Giving Compass' Take:

• In this Q&A, Vicky Fobel, public affairs and campaigns manager at NCT, discusses how philanthropy can bolster maternity services and help organizations adapt during COVID-19. 

• How can donors help with access to health services? What is the most significant barrier for expectant mothers during this time?

• Understand the risks for pregnant women during COVID-19. 

In this case study, our Systems Change Principal, Seth Reynolds, interviews (virtually) Vicky Fobel, Public Affairs and Campaigns Manager at NCT, to learn how they’re adapting and what philanthropists can do to help parenting charities.

How are your beneficiaries affected by Covid-19?

Social distancing and overwhelmed health services are compounding the already huge challenges of pregnancy and the postnatal period. Expectant and new parents are gravely concerned about missing out on support during pregnancy, the safety of giving birth in hospital, catching coronavirus whilst breastfeeding, or being asked to leave hospital before they are ready.

Restrictions on daily life are felt hardest by people who are already vulnerable. NCT’s peer-support projects support parents with challenging home lives, many of whom are single, do not have English as a first language or have no family close by. Many do not have access to online resources or smartphones. These families are often isolated. They may have mental health problems. Lack of digital makes social distancing even more difficult.

How can philanthropists help? Both now and in the long-term? 
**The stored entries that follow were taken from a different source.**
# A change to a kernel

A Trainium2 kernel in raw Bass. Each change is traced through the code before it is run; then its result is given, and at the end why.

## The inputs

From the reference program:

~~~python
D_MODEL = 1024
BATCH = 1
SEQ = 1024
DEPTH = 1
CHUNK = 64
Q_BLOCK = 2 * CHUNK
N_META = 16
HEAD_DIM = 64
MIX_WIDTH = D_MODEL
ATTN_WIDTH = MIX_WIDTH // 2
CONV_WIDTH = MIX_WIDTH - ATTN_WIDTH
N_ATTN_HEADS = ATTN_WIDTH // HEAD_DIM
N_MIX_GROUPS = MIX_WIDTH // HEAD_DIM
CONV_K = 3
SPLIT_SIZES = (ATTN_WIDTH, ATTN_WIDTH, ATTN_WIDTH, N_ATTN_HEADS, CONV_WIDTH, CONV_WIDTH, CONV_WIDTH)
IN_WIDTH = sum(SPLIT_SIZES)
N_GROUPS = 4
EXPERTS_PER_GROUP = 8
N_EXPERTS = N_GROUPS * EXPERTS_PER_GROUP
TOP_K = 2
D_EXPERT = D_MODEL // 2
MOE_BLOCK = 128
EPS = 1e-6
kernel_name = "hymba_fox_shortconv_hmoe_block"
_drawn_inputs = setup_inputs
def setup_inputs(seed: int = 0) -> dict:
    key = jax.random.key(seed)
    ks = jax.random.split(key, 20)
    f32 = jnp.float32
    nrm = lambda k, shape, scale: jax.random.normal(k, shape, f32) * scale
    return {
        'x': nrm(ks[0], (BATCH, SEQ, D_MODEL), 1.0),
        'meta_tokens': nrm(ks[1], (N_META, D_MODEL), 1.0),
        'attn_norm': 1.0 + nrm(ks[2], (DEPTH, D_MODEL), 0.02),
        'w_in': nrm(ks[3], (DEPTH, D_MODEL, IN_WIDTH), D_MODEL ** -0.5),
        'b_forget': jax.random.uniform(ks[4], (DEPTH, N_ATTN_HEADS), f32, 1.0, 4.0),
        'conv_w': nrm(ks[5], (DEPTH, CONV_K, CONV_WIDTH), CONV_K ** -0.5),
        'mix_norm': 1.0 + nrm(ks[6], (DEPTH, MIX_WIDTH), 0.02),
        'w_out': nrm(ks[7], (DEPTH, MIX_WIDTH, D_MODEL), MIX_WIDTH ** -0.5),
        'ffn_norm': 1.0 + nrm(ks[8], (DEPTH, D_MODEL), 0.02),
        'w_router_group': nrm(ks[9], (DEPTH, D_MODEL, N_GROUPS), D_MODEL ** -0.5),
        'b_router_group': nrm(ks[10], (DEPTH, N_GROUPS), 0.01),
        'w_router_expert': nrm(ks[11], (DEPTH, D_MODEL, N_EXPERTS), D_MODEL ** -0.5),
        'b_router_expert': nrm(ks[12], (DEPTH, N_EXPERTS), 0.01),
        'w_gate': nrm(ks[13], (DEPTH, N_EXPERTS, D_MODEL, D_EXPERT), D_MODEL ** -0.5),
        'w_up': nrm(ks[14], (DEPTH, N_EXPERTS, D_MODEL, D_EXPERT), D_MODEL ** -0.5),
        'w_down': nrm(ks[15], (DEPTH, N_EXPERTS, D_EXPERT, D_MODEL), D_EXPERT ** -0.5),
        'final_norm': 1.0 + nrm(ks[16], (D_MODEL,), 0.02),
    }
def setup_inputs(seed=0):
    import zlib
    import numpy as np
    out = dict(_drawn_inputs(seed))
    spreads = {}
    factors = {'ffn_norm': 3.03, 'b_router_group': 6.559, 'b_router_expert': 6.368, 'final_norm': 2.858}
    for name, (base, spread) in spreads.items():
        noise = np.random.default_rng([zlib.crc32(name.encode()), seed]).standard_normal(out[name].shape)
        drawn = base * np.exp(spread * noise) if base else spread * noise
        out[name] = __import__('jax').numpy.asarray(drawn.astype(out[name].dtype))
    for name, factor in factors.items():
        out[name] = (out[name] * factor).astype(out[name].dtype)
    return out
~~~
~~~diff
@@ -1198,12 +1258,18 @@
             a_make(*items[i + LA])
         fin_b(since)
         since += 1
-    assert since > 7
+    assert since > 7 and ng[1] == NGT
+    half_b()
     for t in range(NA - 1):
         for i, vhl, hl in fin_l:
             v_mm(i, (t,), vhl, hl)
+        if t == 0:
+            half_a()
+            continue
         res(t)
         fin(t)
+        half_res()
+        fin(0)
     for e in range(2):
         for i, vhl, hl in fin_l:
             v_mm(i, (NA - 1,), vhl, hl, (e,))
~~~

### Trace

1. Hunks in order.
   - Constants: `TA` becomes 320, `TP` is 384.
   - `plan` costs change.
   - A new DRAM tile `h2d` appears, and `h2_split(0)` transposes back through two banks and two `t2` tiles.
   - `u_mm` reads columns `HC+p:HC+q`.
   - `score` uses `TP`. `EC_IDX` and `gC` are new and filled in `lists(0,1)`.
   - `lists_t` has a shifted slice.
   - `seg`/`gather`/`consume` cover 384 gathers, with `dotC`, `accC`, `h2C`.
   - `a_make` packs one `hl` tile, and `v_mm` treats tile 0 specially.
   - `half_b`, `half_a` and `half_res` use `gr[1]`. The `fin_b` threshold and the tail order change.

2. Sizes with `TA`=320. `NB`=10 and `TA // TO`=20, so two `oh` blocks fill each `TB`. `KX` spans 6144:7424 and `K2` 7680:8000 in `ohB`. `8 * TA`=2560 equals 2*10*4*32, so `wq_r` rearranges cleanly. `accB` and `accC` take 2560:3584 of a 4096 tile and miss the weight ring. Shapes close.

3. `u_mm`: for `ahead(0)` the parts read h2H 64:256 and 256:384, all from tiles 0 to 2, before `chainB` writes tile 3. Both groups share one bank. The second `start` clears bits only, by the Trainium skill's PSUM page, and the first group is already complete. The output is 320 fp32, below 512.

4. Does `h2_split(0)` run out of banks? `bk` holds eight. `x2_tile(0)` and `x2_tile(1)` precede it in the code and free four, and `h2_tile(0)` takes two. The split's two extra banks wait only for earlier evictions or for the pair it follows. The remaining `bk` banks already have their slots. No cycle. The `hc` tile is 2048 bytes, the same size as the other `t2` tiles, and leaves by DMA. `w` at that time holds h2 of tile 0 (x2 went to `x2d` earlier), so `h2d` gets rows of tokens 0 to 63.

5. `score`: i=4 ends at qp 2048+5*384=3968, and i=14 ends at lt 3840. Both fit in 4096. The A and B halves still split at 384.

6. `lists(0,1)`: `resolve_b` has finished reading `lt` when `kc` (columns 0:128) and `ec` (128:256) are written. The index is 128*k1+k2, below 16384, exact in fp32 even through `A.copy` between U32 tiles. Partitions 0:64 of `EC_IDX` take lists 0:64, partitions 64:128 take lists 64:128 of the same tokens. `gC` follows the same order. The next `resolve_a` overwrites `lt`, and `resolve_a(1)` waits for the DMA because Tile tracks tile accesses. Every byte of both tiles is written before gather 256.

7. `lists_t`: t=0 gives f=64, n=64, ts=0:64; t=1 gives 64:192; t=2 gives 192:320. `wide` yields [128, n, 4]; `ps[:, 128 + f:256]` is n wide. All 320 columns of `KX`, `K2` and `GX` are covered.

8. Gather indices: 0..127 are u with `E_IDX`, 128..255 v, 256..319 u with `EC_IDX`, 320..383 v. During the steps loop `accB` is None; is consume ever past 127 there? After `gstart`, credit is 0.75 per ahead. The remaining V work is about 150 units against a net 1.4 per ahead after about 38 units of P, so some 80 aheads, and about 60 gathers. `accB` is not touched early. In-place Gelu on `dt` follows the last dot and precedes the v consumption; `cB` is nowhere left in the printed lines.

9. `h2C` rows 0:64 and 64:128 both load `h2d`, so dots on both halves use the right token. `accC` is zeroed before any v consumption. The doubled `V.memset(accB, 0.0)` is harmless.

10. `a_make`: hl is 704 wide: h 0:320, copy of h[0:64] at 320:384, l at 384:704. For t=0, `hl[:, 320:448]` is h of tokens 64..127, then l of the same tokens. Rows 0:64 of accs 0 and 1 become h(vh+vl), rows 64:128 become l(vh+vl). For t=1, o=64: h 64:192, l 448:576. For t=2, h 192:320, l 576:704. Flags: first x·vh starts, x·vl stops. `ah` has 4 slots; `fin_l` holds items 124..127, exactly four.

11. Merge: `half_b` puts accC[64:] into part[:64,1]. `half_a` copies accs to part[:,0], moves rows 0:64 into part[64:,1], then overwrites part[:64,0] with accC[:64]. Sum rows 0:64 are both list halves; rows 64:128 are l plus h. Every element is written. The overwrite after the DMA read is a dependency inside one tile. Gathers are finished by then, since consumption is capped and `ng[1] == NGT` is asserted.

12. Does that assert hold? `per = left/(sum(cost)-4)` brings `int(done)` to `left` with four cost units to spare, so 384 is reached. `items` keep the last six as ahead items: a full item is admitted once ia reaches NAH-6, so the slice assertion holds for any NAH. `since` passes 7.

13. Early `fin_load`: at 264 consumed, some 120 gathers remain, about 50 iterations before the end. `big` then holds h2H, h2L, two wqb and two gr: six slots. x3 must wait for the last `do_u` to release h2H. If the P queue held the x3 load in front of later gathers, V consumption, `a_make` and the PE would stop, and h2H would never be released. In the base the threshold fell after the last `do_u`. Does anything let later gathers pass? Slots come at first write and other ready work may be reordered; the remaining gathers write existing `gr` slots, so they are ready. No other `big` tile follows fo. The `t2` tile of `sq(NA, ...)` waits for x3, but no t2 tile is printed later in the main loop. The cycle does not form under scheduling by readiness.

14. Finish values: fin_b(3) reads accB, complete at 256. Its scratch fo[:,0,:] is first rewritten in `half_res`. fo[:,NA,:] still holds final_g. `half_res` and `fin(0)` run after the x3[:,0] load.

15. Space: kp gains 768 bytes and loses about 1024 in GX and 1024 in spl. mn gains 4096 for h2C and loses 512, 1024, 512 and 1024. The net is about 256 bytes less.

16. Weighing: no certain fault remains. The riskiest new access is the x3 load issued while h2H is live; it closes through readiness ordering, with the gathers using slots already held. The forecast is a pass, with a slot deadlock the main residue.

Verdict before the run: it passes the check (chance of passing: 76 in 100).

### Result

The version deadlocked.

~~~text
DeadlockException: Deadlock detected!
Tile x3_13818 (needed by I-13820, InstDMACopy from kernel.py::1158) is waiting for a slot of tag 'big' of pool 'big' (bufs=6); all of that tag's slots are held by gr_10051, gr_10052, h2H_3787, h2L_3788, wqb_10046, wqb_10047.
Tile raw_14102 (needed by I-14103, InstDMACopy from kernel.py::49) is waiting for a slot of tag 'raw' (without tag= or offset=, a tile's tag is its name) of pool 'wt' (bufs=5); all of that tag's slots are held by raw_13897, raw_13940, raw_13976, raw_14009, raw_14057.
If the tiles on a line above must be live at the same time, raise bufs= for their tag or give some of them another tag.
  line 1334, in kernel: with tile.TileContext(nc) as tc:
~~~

  • Funding – The biggest challenge is income. The massive shock to income has made service-delivery unsustainable. Staff and services are being cut back by 70-80%.
  • Digital resources for beneficiaries – The most vulnerable beneficiaries are those most likely to be excluded by the digital delivery model, which are only accessible by families who have regular and stable access to digital devices and the internet.
  • Marketing and communications – Online services and virtual groups appear to be more difficult to promote to new audiences, as it is harder to understand the benefits of an unfamiliar delivery model. Similarly, communicating with local hospital trusts is difficult, which makes offering our live online courses to commissioners very resource intensive.